Divorcing Morals from Religion
Though again mired in 14 hour days with little time for reading let alone writing blogs, I came across this post by D.A. Ridgley Ridgely on abortion. The post seems interesting in that Ridgley Ridgely, a libertarian, takes on a defense of laws limiting abortion. However, in the preamble to his argument, he includes this ghastly disclaimer:
My third point is that purely religious beliefs and arguments by themselves are insufficient to determine public policy. Which is to say that even if there were a majority or even a supermajority who were convinced on purely religious grounds that abortion was morally wrong (or, for that matter, morally right), imposing that position on those who do not share those underlying religious believes would be immoral. If by some bizarre quirk of fate Pastafarians should someday become the religious majority in American, their belief that the Flying Spaghetti Monster says that abortions are okey-dokey is no more a sufficient ground to make (or keep) abortions legal than a majority of Festivus celebrators’, um, beliefs would suffice to erect an aluminum pole on public property for the ritual airing of grievances.

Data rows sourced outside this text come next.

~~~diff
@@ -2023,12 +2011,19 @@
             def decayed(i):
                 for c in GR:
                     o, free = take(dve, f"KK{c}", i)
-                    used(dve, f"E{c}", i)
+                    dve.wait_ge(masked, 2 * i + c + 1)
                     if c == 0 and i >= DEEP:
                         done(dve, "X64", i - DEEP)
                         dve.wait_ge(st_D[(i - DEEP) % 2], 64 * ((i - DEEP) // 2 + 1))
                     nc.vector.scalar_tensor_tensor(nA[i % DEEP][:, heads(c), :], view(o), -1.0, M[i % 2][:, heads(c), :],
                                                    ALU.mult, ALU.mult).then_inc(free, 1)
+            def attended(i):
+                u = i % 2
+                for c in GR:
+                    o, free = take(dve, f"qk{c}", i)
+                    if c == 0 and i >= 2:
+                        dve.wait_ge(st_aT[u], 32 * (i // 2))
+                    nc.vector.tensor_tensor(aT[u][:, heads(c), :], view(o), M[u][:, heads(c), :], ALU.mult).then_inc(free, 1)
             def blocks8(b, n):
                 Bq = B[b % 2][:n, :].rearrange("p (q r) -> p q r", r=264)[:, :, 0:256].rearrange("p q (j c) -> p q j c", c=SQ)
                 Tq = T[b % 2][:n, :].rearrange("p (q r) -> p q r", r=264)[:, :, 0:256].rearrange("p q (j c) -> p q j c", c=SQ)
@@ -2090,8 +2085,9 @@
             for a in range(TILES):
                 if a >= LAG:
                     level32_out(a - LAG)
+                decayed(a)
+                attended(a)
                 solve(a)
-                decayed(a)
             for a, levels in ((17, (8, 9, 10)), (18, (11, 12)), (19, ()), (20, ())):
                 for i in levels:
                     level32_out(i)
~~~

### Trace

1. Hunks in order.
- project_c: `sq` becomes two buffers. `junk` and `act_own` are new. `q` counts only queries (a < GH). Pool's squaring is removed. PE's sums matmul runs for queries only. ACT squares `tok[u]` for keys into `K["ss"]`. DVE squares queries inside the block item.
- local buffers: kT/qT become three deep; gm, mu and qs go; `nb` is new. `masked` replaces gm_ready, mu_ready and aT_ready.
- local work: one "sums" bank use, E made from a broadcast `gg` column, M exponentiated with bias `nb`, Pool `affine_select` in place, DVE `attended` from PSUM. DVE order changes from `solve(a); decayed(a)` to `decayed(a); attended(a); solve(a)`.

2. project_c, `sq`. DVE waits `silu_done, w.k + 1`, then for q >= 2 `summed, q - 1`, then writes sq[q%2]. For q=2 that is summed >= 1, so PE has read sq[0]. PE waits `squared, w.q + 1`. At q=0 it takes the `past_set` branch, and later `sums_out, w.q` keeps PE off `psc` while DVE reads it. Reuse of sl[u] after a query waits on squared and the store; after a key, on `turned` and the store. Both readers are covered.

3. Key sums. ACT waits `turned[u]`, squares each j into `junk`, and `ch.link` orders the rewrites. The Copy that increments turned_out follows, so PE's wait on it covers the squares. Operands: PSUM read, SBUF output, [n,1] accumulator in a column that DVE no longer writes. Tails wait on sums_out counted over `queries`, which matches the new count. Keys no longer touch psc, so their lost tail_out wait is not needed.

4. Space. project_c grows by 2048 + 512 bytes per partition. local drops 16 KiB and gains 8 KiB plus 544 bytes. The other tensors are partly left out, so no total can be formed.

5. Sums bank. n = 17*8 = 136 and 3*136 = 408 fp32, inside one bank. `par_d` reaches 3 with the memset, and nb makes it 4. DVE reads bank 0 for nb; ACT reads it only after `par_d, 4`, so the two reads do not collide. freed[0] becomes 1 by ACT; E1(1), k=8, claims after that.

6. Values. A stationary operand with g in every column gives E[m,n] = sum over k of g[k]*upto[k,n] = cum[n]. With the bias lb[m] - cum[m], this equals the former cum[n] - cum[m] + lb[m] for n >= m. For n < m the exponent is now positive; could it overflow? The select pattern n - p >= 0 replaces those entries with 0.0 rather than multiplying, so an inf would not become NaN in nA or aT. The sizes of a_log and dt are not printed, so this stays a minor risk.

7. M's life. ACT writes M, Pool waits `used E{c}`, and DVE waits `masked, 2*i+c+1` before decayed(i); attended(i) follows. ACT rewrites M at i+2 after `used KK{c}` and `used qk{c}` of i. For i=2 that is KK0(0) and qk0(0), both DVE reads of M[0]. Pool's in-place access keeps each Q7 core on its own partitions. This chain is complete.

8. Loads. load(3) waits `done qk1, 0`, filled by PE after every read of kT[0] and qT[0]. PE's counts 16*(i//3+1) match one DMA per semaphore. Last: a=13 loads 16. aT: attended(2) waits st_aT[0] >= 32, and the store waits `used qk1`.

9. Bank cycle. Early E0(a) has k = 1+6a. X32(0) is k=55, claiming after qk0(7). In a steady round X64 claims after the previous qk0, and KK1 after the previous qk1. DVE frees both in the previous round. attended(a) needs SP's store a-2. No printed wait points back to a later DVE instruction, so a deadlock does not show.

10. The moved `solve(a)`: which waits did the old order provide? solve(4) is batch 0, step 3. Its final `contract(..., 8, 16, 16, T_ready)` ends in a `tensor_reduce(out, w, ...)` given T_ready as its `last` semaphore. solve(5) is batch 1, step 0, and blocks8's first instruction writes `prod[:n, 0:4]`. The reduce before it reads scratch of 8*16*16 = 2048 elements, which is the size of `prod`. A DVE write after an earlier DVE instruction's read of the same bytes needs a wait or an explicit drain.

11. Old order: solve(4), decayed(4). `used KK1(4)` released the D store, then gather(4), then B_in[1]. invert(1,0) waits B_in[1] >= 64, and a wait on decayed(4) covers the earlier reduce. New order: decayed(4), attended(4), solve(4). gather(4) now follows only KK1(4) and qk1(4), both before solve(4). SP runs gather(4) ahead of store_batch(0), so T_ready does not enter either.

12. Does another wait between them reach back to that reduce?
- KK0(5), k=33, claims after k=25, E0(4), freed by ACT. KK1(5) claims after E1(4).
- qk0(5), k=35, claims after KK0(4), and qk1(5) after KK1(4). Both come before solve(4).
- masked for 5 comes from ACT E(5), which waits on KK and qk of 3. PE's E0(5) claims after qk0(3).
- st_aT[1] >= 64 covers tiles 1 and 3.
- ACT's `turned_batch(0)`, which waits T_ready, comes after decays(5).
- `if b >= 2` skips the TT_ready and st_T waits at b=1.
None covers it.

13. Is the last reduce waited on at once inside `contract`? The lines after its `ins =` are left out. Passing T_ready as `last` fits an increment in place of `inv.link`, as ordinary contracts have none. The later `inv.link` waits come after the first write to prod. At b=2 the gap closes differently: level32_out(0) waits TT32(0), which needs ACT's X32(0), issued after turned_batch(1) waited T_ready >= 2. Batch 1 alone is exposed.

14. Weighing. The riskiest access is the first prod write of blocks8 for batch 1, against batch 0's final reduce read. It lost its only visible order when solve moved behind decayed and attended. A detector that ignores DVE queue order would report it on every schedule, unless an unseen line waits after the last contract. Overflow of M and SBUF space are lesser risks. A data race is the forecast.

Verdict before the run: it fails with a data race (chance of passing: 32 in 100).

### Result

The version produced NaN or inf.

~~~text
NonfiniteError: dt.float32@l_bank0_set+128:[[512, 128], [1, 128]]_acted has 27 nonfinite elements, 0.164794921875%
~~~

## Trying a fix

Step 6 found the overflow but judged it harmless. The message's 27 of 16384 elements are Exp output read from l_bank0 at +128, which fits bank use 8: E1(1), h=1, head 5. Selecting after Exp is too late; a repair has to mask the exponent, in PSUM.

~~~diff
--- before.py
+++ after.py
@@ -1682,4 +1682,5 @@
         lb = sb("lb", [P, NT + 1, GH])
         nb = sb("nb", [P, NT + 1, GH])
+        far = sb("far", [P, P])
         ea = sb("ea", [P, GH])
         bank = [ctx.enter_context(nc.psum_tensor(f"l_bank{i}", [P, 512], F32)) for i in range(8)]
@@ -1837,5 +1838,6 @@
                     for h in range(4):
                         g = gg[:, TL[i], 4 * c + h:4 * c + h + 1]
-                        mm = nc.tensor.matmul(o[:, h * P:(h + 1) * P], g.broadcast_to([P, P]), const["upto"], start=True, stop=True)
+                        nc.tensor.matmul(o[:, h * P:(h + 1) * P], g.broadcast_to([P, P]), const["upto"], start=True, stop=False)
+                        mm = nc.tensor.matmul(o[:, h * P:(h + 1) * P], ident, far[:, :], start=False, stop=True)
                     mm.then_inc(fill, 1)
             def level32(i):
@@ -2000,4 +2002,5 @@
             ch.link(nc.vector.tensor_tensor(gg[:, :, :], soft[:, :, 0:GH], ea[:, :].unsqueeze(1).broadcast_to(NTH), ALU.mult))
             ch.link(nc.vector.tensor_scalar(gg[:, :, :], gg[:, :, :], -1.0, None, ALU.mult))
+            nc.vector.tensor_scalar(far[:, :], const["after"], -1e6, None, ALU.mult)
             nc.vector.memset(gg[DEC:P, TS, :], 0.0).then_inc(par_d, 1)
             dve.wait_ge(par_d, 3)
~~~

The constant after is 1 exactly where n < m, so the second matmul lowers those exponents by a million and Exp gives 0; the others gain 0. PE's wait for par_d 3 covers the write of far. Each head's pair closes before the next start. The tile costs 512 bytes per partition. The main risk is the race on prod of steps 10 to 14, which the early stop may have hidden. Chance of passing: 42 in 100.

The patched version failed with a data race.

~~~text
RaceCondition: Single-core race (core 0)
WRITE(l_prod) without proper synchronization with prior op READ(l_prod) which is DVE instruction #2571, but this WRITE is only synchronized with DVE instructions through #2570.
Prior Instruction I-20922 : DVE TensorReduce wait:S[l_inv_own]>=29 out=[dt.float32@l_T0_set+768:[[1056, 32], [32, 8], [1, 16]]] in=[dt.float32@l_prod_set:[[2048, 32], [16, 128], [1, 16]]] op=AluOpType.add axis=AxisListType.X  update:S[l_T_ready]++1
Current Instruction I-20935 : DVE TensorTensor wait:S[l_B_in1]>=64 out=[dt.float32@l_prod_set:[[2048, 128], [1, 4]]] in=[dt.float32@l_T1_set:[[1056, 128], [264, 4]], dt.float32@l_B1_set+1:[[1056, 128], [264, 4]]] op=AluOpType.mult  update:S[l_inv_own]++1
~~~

This brand of profound nonsense is becoming more and more prevalent among contemporary hyper-secularists. Ridgely assumes here that some morals may be used as a basis for legislation, just not religion-based morals. What is the implication here? That morals based on well-established, deeply ingrained belief systems are not permissible, while morals based on “moods” or shallow, fleeting, loose-knit, pseudo-intellectual models are? Why should religion be disqualified as a source of “legitimate” morality? Because its adherents take their belief systems seriously? Because it is part of their culture? Because they believe morals are tightly knit with their view of man’s relationship to the world and those who share it with him? Can this possibly form the basis for barring their views from the political system?
Enough. Here’s Richard Weaver on the matter:
That it does not matter what a man believes is a statement heard on every side today. The statement carries a fearful implication. If a man is a philosopher in the sense with which we started, what he believes tells him what the world is for. How can men who disagree about what the world is for agree about any of the minutiae of daily conduct? The statement really means that it does not matter what a man believes so long as he does not take his beliefs seriously. Anyone can observe that this is the status to which religious belief has been reduced for many years. But suppose he does take his beliefs seriously? Then what he believes places a stamp upon his experience, and he belongs to a culture, which is a league founded on exclusive principles. To become eligible, one must be able to say the right words about the right things, which signifies in turn that one must be a man of correct sentiments. This phrase, so dear to the eighteenth century, carries us back to the last age that saw sentiment and reason in a proper partnership.
Richard M. Weaver, Ideas Have Consequences 23 (Univ. Chicago Press 1948).